Według wyliczeń, które podaje agencja Bloomberga, lewica może liczyć na 170-215 mandatów, obóz prezydenta 150-182 mandaty, a skrajna prawica, która wygrała pierwszą turę wyborów 110-158 mandatów.
Wyniki badania exit poll zostały sporządzone na podstawie odpowiedzi, które ankieterom udzielili Francuzi po wyjściu z lokali wyborczych. Reprezentatywna grupa wskazywała, na kogo oddała głos. Oficjalne wyniki spłyną w nocy z niedzieli na poniedziałek.
Dalsza część artykułu pod materiałem wideo
Jak rynki zareagują na wyniki drugiej tury wyborów we Francji?
Sondażowe wyniki drugiej tury wyborów we Francji wskazują, że żadne z ugrupowań nie jest na tyle silne, aby samodzielnie rządzić, do czego potrzeba 289 mandatów. Komentatorzy akcentują, że utworzenie koalicyjnego rządu nie będzie łatwe i do tego trudno przewidzieć, jak będzie wyglądał.
"Teraz pojawia się pytanie, w jaki sposób lewica i Macron mogą utworzyć rząd, który będzie cieszył się poparciem w parlamencie ponad podziałami partyjnymi. Zwłaszcza biorąc pod uwagę, że sam Macron nazwał Francja Nieujarzmiona – dużą część lewicowego Nowego Frontu Ludowego – partią ekstremistyczną, a część jego zwolenników wzywała do niegłosowania na jej kandydatów" - pisze Bloomberg.
Prof. Aleksander Smolar, politolog i były prezes Fundacji Batorego, w rozmowie z PAP wskazuje na wiele niejasności.
- Po pierwsze dokładne wyniki, bo to są tylko widełki. Po drugie, według praktyki francuskiej, prawo utworzenia rządu powinna dostać formacja, która uzyskała najwięcej głosów, czyli lewica. Tyle że lewica jest bardzo podzielona. I o ile socjaldemokratyczna część lewicy może współrządzić razem z centrystami i demokratyczną prawicą - jest to część lewicy, którą kierował do wyborów europejskich Raphael Glucksmann - to Francja Nieujarzmiona Jean-Luca Mélenchona to są radykałowie, z którymi ani centryści, ani demokratyczna prawica, nie będą chcieć utworzyć rządu - powiedział.
Jak na wyniki zareagują rynki? - To prawdopodobnie przyniesie świeże westchnienie ulgi zarówno francuskim, jak i europejskim akcjom, a także euro na otwarciu - ocenia Ipek Ozkardeskaya, starszy analityk w Swissquote Bank.
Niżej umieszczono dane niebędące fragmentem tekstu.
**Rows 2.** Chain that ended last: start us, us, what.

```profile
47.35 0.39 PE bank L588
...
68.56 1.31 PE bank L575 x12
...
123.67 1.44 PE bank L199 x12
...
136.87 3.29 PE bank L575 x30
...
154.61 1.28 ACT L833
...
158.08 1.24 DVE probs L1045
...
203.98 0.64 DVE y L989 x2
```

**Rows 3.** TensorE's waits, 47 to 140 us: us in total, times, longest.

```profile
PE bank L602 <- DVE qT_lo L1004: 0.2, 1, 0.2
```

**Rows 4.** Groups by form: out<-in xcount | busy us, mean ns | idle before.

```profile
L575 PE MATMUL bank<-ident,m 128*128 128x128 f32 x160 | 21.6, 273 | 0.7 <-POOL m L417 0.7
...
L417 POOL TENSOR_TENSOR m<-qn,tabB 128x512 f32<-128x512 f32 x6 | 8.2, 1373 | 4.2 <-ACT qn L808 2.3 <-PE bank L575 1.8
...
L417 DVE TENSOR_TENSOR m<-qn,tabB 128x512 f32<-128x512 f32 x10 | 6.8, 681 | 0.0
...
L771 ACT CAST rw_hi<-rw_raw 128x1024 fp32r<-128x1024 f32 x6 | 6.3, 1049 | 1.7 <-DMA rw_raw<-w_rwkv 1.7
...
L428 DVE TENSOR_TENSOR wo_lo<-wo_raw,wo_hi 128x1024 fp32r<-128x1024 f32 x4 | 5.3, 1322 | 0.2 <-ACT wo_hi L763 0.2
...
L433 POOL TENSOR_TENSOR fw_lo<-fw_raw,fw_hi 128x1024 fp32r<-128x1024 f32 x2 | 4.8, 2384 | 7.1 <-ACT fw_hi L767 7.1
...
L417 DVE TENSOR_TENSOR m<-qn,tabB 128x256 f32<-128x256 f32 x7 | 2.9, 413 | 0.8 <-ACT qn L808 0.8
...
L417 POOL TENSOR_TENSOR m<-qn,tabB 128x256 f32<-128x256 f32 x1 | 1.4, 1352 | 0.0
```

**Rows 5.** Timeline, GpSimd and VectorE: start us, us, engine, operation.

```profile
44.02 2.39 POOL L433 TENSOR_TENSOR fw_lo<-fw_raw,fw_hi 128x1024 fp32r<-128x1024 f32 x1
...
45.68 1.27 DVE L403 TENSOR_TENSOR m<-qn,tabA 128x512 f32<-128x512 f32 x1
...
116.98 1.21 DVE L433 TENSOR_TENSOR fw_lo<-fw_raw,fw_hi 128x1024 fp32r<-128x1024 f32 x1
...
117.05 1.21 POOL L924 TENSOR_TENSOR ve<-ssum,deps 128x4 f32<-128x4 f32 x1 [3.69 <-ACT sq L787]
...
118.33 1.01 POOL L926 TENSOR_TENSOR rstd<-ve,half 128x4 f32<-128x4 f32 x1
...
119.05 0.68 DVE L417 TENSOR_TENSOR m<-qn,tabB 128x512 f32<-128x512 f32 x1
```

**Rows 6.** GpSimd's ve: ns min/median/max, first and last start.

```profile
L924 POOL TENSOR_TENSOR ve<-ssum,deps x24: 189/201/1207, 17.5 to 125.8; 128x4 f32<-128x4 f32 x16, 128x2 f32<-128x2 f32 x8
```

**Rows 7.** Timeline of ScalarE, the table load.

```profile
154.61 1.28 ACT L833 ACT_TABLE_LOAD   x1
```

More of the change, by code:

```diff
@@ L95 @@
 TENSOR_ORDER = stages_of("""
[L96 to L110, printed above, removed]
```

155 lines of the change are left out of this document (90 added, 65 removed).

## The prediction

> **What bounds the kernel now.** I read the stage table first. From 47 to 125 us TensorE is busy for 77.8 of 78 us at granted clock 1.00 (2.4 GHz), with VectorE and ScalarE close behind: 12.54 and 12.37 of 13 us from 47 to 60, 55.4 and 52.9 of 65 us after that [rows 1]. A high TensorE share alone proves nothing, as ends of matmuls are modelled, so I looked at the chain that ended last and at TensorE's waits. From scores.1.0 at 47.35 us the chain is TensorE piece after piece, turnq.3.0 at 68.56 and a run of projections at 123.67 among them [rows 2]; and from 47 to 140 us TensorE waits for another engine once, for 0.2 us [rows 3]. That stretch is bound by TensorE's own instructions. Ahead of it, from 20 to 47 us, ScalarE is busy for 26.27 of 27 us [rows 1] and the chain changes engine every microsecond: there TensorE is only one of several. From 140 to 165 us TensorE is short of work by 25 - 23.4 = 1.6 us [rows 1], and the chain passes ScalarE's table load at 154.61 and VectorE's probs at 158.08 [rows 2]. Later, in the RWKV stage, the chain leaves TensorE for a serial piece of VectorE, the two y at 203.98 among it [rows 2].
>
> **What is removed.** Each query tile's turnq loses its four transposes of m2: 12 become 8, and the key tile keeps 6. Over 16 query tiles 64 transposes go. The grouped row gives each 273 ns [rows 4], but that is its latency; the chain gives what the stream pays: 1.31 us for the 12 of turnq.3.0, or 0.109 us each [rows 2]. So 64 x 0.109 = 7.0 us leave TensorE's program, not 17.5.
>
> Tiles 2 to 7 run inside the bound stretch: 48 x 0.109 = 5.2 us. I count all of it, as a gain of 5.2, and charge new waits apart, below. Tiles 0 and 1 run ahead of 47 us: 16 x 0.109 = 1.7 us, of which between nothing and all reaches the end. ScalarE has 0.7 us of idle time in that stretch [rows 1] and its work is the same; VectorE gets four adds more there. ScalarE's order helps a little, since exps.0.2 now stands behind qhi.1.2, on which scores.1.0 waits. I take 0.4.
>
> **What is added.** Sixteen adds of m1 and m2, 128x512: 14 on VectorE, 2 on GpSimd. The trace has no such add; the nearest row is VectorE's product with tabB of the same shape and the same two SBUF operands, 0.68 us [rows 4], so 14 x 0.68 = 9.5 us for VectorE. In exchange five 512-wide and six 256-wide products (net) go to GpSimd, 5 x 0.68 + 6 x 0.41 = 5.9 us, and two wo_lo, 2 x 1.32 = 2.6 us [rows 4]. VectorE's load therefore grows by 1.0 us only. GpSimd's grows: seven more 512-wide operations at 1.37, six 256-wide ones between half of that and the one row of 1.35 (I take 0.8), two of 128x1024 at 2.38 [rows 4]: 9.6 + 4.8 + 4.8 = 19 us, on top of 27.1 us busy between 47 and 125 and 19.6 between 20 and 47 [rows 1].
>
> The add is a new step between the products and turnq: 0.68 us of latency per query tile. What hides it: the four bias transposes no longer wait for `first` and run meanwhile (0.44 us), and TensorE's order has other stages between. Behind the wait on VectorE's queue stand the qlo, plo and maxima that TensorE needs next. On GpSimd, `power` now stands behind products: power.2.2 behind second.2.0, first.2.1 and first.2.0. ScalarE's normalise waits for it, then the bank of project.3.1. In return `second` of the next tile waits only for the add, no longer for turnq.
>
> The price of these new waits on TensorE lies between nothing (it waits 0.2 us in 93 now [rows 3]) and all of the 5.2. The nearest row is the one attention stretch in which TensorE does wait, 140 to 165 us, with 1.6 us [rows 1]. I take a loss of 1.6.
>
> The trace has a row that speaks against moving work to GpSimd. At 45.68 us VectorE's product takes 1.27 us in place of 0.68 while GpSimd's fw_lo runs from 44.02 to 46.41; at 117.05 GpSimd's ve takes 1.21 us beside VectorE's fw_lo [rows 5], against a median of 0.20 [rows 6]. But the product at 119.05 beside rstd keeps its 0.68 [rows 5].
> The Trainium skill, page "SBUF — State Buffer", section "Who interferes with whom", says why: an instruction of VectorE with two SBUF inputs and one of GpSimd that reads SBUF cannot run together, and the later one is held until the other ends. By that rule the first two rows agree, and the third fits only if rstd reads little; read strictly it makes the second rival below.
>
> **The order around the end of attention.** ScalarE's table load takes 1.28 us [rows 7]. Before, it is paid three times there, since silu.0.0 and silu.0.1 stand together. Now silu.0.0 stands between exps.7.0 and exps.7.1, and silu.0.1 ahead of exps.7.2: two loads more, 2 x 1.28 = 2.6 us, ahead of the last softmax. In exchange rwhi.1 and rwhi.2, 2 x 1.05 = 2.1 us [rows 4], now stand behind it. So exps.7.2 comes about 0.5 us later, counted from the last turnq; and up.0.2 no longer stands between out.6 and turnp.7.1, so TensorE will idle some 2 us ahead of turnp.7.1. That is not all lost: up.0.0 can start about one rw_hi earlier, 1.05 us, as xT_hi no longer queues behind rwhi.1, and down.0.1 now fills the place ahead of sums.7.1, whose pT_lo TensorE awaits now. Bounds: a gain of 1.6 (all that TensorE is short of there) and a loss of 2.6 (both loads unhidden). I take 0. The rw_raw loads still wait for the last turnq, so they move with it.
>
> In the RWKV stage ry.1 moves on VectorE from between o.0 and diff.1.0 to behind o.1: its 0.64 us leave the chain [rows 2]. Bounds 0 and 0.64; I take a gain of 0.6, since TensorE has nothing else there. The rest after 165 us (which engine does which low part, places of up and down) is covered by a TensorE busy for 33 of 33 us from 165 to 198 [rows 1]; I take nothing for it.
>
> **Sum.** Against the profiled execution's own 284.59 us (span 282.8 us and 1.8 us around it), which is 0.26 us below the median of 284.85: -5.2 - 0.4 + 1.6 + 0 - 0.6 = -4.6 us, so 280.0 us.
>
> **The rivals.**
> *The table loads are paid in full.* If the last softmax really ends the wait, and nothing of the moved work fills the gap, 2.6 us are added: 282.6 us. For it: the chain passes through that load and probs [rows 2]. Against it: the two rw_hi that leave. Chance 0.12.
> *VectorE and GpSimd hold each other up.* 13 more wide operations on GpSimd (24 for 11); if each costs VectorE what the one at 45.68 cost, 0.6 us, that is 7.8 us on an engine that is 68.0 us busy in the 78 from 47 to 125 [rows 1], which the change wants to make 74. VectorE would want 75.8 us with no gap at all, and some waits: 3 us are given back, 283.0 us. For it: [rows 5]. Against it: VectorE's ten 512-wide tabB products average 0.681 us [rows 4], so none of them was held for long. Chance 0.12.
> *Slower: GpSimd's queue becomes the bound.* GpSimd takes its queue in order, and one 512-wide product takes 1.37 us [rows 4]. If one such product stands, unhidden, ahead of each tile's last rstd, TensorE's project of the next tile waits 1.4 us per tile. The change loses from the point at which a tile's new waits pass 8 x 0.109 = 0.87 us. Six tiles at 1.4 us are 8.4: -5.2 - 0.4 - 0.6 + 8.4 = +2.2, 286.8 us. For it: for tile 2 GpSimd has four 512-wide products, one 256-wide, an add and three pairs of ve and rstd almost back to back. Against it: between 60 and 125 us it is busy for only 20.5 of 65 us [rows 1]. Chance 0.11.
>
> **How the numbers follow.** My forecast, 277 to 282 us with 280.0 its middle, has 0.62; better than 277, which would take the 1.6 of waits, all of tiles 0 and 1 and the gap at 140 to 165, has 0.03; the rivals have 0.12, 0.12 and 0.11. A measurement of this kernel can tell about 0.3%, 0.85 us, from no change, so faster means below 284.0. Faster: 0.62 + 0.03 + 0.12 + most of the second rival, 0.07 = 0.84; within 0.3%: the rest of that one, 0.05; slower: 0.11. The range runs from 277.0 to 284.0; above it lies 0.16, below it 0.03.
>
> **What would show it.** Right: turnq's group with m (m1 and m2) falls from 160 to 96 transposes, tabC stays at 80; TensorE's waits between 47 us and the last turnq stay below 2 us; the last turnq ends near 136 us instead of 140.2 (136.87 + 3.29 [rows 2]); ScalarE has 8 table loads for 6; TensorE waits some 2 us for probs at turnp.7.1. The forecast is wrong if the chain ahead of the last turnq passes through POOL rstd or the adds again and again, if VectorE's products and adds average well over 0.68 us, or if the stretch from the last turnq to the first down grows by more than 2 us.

To wielka niespodzianka i prawdziwy cios dla Zjednoczenia Narodowego. Niekoniecznie jest to dobre dla rynków: przejęci przewodnictwa przez Nowy Front Ludowy może wzbudzić obawy ze względu na ich program, który został najsłabiej oceniony przez rynki" - dodaje Andrea Tueni, dyrektor ds. sprzedaży w Saxo Banque France.
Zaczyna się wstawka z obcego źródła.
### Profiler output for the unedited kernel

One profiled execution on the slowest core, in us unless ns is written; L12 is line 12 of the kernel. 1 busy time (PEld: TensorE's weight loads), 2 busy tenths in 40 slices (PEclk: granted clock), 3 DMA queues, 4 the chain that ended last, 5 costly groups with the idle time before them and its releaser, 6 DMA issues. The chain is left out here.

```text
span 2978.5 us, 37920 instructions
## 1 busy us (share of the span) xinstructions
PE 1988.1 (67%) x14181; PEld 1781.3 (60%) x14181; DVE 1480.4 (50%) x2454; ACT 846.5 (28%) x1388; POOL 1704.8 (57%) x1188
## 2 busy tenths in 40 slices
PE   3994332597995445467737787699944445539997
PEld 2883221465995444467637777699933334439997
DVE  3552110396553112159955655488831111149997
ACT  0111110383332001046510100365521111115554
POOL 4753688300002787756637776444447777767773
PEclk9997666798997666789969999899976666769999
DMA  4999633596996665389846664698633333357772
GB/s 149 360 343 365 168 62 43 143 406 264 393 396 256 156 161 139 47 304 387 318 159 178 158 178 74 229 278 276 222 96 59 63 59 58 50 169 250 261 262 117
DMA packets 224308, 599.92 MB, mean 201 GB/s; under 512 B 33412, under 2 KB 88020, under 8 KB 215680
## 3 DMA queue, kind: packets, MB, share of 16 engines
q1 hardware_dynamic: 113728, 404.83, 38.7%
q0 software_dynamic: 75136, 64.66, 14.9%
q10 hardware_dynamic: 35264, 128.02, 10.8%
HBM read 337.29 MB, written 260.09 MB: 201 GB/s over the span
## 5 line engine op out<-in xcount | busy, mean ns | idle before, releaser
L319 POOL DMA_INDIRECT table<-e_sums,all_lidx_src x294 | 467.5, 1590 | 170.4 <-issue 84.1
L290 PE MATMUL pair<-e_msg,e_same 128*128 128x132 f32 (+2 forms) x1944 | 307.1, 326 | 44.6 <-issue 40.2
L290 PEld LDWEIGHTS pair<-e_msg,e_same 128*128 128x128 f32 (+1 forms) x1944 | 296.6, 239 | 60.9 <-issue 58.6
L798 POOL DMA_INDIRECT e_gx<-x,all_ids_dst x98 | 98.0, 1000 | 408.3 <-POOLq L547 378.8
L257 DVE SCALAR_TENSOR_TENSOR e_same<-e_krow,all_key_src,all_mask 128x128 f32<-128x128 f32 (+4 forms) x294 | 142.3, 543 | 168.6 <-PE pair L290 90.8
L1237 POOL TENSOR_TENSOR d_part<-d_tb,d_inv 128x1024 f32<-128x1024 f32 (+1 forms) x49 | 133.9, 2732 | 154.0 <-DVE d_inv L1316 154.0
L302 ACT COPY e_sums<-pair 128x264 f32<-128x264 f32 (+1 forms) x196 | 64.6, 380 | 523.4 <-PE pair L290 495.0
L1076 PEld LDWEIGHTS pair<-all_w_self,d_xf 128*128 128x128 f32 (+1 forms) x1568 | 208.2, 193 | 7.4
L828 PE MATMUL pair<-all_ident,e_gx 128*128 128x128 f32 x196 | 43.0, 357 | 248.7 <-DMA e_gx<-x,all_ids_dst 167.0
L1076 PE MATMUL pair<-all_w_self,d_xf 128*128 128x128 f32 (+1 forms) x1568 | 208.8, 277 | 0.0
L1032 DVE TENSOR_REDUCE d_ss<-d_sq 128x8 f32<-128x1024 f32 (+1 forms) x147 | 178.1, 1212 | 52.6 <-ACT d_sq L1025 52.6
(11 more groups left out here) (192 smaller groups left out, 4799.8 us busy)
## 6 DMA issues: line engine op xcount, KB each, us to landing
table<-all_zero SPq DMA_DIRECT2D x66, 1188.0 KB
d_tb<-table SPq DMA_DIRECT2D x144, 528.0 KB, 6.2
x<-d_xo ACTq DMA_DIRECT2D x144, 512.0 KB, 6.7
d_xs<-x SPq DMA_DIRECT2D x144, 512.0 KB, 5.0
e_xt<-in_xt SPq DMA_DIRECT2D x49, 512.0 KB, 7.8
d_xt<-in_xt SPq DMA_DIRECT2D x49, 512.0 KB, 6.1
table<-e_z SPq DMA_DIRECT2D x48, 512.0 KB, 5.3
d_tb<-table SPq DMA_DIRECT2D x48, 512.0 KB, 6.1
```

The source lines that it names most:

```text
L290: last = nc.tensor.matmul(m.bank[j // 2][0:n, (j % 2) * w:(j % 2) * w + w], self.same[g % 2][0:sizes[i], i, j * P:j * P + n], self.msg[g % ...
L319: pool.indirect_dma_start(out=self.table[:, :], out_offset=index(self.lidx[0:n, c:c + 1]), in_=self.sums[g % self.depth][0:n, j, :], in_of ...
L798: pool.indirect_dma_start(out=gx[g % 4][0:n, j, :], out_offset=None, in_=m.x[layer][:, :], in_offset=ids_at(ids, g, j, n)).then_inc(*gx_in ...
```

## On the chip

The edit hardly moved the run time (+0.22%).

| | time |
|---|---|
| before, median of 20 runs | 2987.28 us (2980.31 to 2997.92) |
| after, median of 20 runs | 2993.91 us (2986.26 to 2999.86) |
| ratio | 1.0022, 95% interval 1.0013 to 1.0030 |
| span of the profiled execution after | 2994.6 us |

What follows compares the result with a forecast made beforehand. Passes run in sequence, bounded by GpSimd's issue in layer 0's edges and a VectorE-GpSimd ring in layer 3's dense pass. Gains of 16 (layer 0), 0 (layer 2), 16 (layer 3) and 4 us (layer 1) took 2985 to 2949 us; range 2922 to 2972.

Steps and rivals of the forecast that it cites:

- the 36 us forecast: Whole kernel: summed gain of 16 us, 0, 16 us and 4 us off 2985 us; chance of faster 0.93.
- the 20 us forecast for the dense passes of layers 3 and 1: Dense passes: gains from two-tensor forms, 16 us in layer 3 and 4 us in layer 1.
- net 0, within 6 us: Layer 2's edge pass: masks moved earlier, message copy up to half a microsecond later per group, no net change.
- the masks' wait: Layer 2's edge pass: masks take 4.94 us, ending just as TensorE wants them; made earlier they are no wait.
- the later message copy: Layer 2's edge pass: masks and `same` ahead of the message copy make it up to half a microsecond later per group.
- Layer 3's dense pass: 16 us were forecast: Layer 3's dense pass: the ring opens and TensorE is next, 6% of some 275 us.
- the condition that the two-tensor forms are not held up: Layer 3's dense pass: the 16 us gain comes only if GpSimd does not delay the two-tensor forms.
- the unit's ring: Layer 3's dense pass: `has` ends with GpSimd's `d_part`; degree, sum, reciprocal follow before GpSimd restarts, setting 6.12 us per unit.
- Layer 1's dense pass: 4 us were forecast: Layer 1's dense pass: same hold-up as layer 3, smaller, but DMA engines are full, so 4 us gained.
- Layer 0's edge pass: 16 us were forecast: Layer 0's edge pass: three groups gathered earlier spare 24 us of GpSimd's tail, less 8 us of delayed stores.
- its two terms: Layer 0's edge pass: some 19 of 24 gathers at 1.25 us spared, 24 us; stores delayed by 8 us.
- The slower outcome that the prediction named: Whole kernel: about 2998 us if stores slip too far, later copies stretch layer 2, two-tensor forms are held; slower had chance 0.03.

Partia Le Pen ze zwycięstwem w pierwszej turze wyborów we Francji
W pierwszej turzy wyborów, które odbyły się tydzień temu (w niedzielę, 30 czerwca), najwięcej głosów zdobyli kandydaci skrajnie prawicowego Zjednoczenia Narodowego Marine Le Pen wraz z sojusznikami - 33,2 proc. Na drugim miejscu był lewicowy Nowy Front Ludowy (28 proc.), a dalej centrowy obóz prezydenta Emmanuela Macrona (20 proc.) oraz prawicowi Republikanie (6,6 proc.).
Po pierwszej turze 76 kandydatów już zapewniło sobie mandat i w drugiej turze Francuzi wybierali 501 deputowanych spośród około 1100 kandydatów. W większości okręgów (ponad 400) pojedynki rozegrały się między dwoma kandydatami, w około 90 - między trzema.
Nowy Front Ludowy i partie skupione wokół prezydenta Macrona wzajemnie wycofały w wielu okręgach swoich kandydatów, by uniknąć rozproszenia głosów i udaremnić Zjednoczeniu Narodowemu zdobycie większości bezwzględnej w parlamencie.